Geographic Databases

Description

Covers what makes good geographic data, what nomenclature is used for geographic data, and how to create a table with geographic data.

Geographic databases have special data types for geographic and geometric data. In addition, they have internal operations to compute the distances between geometric objects (points, line segments, and polygons) on a 2-D plane or a 3-D space (geometrically) and on the approximately spherical surface of the earth (geographically). SQL queries on geographic data can be made to run much faster by constructing geographic indexes.

Unfortunately, the internal support for geospatial data storage and comparison operations varies greatly from database to database. Alpha Anywhere introduces a portable syntax for working with geographic data that is supported for those databases that have sufficient internal support for the core data types and operations.

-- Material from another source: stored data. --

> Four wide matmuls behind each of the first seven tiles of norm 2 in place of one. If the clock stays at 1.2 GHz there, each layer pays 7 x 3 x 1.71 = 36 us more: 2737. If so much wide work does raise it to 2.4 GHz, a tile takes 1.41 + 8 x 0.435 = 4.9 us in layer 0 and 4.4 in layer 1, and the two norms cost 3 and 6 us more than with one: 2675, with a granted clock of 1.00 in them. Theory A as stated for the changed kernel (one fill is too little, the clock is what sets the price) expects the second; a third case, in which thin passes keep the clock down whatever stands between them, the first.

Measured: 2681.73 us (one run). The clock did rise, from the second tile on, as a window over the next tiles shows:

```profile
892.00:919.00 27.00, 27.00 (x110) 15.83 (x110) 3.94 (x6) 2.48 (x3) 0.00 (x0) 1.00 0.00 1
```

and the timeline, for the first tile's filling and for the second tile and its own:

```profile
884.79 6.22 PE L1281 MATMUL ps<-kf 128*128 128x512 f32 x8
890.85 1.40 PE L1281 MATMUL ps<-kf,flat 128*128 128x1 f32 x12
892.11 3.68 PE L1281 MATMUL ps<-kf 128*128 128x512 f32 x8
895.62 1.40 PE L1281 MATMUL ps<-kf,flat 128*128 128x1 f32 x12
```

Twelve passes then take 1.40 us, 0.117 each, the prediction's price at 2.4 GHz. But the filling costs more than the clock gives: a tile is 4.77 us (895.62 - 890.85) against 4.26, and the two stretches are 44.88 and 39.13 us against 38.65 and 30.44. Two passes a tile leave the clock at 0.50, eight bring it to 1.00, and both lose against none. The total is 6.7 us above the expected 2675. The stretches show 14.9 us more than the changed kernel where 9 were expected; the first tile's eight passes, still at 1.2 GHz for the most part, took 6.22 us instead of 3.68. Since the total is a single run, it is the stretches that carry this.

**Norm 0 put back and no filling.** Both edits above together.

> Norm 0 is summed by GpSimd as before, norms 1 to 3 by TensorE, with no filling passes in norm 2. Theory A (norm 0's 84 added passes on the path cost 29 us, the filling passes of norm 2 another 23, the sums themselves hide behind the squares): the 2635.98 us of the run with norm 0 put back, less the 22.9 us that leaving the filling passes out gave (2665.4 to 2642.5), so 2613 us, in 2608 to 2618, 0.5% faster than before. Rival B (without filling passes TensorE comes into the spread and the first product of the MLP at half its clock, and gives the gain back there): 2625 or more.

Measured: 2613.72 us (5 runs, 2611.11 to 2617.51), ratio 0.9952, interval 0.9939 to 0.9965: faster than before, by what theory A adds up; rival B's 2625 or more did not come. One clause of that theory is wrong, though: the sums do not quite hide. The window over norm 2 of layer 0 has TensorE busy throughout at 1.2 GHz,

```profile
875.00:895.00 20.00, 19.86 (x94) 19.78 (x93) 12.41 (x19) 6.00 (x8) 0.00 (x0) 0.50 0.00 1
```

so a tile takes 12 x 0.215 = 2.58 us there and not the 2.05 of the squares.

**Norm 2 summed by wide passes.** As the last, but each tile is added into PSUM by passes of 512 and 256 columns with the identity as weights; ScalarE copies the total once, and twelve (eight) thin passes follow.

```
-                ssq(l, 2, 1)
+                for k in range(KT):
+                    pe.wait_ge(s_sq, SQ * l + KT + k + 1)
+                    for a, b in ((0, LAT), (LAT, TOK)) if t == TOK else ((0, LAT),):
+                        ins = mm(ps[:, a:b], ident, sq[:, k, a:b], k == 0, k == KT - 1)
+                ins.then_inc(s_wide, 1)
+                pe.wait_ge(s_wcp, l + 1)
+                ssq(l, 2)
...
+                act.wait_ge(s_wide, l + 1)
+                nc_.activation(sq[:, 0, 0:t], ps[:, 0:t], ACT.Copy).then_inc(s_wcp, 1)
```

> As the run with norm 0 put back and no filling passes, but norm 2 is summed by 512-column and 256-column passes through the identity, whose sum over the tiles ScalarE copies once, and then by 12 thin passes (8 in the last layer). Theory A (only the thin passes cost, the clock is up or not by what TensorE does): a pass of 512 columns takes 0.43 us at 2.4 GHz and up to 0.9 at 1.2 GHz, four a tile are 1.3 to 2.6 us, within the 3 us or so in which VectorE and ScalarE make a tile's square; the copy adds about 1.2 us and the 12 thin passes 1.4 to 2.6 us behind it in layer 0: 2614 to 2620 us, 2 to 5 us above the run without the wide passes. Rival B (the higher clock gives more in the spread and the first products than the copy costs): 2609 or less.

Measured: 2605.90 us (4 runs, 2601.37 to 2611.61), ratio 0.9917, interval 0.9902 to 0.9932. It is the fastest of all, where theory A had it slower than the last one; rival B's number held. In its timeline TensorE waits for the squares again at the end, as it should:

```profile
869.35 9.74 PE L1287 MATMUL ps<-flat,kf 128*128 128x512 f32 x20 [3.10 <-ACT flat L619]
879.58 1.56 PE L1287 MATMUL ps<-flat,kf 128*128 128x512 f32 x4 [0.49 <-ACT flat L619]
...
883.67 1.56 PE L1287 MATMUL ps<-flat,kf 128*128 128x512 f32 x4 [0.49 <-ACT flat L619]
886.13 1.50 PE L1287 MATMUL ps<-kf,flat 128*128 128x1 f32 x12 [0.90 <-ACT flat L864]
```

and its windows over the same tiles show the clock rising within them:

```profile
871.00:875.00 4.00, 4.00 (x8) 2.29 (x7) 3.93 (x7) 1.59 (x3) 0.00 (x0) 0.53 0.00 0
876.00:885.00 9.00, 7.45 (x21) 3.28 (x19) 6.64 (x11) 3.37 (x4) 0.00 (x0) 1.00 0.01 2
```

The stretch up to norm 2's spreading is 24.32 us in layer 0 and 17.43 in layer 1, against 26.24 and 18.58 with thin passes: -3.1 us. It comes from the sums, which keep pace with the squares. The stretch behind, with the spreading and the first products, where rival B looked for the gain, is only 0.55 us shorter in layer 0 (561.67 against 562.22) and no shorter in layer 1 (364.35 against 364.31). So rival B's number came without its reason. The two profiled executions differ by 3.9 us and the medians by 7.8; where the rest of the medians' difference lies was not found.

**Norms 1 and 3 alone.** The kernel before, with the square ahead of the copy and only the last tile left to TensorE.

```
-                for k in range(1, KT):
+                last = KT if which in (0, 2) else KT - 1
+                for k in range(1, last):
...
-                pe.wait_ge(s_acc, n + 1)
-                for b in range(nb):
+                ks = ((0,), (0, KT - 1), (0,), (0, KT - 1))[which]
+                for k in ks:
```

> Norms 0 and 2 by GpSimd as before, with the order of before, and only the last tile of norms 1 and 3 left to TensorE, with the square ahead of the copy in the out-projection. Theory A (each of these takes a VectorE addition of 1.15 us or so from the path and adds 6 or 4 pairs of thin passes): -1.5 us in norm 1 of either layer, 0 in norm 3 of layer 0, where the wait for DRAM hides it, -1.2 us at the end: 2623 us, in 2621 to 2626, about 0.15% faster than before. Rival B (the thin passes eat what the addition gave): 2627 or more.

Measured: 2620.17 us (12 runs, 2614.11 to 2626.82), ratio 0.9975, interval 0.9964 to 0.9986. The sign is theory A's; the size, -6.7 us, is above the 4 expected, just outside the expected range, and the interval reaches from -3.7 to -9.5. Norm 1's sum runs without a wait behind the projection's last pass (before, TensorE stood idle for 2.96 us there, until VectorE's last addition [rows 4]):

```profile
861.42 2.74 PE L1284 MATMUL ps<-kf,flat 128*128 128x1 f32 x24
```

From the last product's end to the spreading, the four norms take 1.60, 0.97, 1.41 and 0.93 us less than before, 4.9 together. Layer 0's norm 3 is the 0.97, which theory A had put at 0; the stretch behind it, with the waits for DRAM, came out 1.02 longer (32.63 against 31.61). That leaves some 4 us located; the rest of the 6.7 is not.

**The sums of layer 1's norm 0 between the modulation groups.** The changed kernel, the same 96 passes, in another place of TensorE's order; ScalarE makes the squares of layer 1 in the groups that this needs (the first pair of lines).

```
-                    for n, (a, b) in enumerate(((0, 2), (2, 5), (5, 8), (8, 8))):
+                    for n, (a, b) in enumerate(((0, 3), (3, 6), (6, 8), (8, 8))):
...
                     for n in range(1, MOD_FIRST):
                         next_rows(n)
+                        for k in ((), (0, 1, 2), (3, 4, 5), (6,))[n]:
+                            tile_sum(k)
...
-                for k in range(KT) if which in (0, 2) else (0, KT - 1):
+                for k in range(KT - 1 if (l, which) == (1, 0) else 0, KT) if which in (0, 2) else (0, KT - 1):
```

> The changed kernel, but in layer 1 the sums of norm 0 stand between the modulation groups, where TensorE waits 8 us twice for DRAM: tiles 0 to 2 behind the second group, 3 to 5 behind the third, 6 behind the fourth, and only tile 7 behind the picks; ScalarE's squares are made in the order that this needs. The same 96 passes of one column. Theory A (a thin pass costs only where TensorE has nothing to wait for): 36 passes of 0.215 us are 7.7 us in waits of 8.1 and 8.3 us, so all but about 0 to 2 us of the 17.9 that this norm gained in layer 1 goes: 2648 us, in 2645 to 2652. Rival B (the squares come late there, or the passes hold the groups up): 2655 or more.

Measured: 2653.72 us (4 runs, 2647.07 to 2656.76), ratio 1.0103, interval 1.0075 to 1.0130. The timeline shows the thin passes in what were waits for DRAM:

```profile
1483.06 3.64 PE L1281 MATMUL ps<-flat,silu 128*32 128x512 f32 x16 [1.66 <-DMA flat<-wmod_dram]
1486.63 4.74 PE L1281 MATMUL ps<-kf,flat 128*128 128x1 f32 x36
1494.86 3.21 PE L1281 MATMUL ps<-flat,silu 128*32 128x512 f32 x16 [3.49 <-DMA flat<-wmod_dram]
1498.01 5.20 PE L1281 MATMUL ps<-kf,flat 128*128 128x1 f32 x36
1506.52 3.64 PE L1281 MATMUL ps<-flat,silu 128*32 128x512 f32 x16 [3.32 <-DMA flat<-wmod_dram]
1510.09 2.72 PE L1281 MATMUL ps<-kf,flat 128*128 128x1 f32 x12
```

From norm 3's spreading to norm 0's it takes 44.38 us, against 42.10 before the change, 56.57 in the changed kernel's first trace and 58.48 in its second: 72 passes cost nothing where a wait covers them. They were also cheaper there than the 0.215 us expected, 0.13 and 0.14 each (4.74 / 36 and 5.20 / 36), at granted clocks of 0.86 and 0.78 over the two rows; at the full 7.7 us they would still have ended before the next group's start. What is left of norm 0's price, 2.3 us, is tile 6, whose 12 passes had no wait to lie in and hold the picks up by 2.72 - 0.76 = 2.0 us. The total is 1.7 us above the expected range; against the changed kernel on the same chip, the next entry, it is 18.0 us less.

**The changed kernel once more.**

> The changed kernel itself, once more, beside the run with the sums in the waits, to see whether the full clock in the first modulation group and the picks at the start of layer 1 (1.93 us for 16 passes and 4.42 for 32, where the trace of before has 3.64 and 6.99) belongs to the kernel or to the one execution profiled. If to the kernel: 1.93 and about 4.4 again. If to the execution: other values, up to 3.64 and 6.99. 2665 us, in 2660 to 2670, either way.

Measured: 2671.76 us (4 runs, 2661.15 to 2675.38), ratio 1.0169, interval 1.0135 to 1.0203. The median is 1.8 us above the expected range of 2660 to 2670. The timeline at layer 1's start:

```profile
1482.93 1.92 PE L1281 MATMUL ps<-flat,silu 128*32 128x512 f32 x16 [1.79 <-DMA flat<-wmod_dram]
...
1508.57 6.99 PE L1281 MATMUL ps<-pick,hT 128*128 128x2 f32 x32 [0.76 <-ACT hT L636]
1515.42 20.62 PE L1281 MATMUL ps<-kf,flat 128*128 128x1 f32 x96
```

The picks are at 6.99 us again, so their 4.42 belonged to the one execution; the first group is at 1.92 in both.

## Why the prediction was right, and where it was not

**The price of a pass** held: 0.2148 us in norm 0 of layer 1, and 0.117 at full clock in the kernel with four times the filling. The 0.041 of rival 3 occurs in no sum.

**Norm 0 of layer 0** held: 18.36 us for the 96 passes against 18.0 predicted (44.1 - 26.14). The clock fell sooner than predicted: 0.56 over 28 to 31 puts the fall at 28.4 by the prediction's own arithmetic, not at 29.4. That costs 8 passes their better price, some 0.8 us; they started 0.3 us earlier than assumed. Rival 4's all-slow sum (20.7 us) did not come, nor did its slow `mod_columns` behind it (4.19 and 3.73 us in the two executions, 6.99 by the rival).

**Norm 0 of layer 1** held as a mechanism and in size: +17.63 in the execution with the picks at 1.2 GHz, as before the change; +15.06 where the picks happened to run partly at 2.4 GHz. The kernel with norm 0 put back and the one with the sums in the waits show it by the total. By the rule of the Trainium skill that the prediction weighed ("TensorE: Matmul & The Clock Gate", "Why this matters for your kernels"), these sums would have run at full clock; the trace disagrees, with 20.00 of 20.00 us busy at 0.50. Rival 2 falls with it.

What good is geographic data?

In a world where most cellphones can determine their location, geography is important for any task that depends on where the user is physically. For example, the user may want to find a nearby restaurant — searching the web for all restaurants anywhere in the world would be absurd. Conceptually, what a location-dependent restaurant finder application might want to do is:

  1. Get the current latitude and longitude from the phone hardware

  2. Send a query to a restaurant database to find restaurants within X miles of the current location

  3. display the options to the user on the phone

This type of task isn't limited to the user's current location. Suppose you're flying from Boston to Paris, and want to find a hotel near the business you're going to visit. For that application, the hotel-finder application might:

  1. Get the address of the business being visited

  2. Convert the address to latitude and longitude

  3. Send a query to a hotel database to find hotels within X miles of the specified location

  4. Display the options to the user on whatever device or computer he is using

Geographic data nomenclature

We have already mentioned latitude, longitude, points, line segments, and polygons. If any of those terms are unfamiliar you will have difficulty following the rest of the discussion.

A standard for geospatial systems is managed by the Open Geospatial Consortium (OCG). Unfortunately, every current implementation of OCG in a database differs from the standard in some way.

Geographic data may be represented as Well-known-text (WKT), for example:

POLYGON((100 200, 110 300, 120 500))

or Well-known-binary (WKB), a binary equivalent of well-known-text.

The geospatial data needs to be defined as belonging to a reference system. Reference systems are indicated by Spatial reference identifiers (SRIDs). Unfortunately, there are many different SRIDs. The default SRID for most databases is 4326. The default for DB2 is 1003. In most cases, the default will suffice; therefore, the SRID argument to all Portable SQL geography functions is optional. (See http://en.wikipedia.org/wiki/SRID for additional information on SRIDs.)

Geographic indexes need to be created in the database to make geographic queries run fast (or, in the case of Oracle, to run at all). The instructions for doing this vary with the database.

Databases supported for geographic data

At release time, Alpha Anywhere Version 11 supports geographic data in Microsoft SQL Server, Oracle, DB2, PostgreSQL and (to some extent) MySQL.

How do I create a table with geographic data?

See Common Geography Database Tasks and the database-specific task notes for your database, Microsoft SQL Server, Oracle, DB2, PostgreSQL or MySQL.

Once you have created the table with a Geography field, don't forget to set up a geographic index on the field, which will make searching for a location within a circle or polygon much faster. (On Oracle, this is a requirement, not an optional step.) Unfortunately, this is a complicated database- and data-dependent task that we're unable to document in a general way. You should refer to your database documentation; in a pinch, you might want to discuss your requirements with a database administrator who has training on or experience with geographic indexes for your brand of database.